What more can we do to figure this all out? State-of-the-art computing power is enabling more realistic solarlike physical parameters in computer simulations. But what would really help would be a space mission that can observe the Sun’s polar field from above or below and observe how it behaves during the 11-year solar cycle, says Nandi.
The European Space Agency’s Solar Orbiter, expected to launch in 2018, would do exactly that and lead to more accurate sunspot cycle forecasts. Nandi says a dedicated mission to study the X-ray output of solarlike stars at different hydrogen-burning main-sequence ages (including the Sun’s age) would also be helpful in terms of figuring out the variability of stellar magnetism over a star’s lifetime.
“We are just beginning to appreciate the intricate ways in which the activity of parent stars influence planetary evolution and habitability,” says Nandi.
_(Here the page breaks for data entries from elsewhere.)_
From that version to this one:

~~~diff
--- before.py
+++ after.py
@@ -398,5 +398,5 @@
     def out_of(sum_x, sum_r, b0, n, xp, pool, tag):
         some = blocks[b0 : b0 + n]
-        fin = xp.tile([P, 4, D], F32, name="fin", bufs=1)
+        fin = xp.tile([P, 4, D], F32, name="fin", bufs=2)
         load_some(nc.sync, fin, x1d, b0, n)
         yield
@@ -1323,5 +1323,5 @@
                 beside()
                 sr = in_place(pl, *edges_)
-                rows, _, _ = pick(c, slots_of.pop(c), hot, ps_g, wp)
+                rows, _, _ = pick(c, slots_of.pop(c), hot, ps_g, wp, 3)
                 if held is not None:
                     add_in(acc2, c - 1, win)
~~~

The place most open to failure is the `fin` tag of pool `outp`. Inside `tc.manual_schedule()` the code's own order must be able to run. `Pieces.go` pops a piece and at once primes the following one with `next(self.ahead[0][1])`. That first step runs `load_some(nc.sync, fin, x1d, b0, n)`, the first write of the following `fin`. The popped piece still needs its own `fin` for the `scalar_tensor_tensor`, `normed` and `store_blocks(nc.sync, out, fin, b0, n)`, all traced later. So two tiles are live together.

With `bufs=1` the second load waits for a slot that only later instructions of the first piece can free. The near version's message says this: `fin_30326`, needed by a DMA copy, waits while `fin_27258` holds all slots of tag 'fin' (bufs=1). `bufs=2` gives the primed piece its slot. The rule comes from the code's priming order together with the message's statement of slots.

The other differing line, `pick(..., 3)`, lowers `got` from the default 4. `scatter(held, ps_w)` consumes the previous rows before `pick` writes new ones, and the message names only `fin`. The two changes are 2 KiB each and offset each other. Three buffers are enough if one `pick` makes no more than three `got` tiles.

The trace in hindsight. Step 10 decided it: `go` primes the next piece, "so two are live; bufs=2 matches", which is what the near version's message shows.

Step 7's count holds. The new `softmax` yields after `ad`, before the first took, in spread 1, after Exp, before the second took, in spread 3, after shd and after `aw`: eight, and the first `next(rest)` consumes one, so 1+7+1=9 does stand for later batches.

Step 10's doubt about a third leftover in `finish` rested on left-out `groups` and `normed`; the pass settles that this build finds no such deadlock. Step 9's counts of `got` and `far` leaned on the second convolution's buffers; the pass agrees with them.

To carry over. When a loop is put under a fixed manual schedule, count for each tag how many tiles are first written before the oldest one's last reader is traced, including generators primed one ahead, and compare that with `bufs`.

Future missions such as Solar Orbiter, NASA’s Solar Probe Plus (due for launch in 2018), and ISRO’s Aditya-L1 mission (India’s first mission to study the Sun by 2020) are expected to contribute to this understanding.
“But what we really need is an expansion of observational work dedicated to recording the long-term and short-term nature of activity in a sample of stars [that] closely resemble the Sun,” says Giampapa. Then we need a complementary sample of stars that is different from our Sun in the key parameters that theorists need to test their models of the Sun’s magnetic field generation and evolution.
This would help researchers understand the relative importance of certain physical parameters such as solar rotation, convection zone depth, the Sun’s effective temperature, and its age or evolutionary status. The Sun’s convection zone ranges from about 124,000 miles (200,000 kilometers) in depth up to the photosphere, where photons are created. “We need more modeling work on the dynamics of the Sun’s convection zone and the effects of the Sun’s rotation on those dynamics,” says Hathaway. “Solar Orbiter [will] reveal the details of the Sun’s subsurface convection zone dynamics.”
But which has the bigger impact on climate: solar dynamics or anthropogenic climate change? “Relevant questions include whether solar effects amplify or mitigate human impacts,” says Guinan. Nandi, however, remains skeptical that the vagaries of the Sun’s 11-year cycles have made a significant impact on Earth’s climate.
Climate physicists and climate modelers have concluded that the impact of solar variations on global temperature change in the past few decades is far less than that due to anthropogenic factors, says Nandi. Until they understand the Sun much better, solar researchers still won’t be able to definitively connect the dots between climate on terra firma and the absence or abundance of sunspots on our nearest star.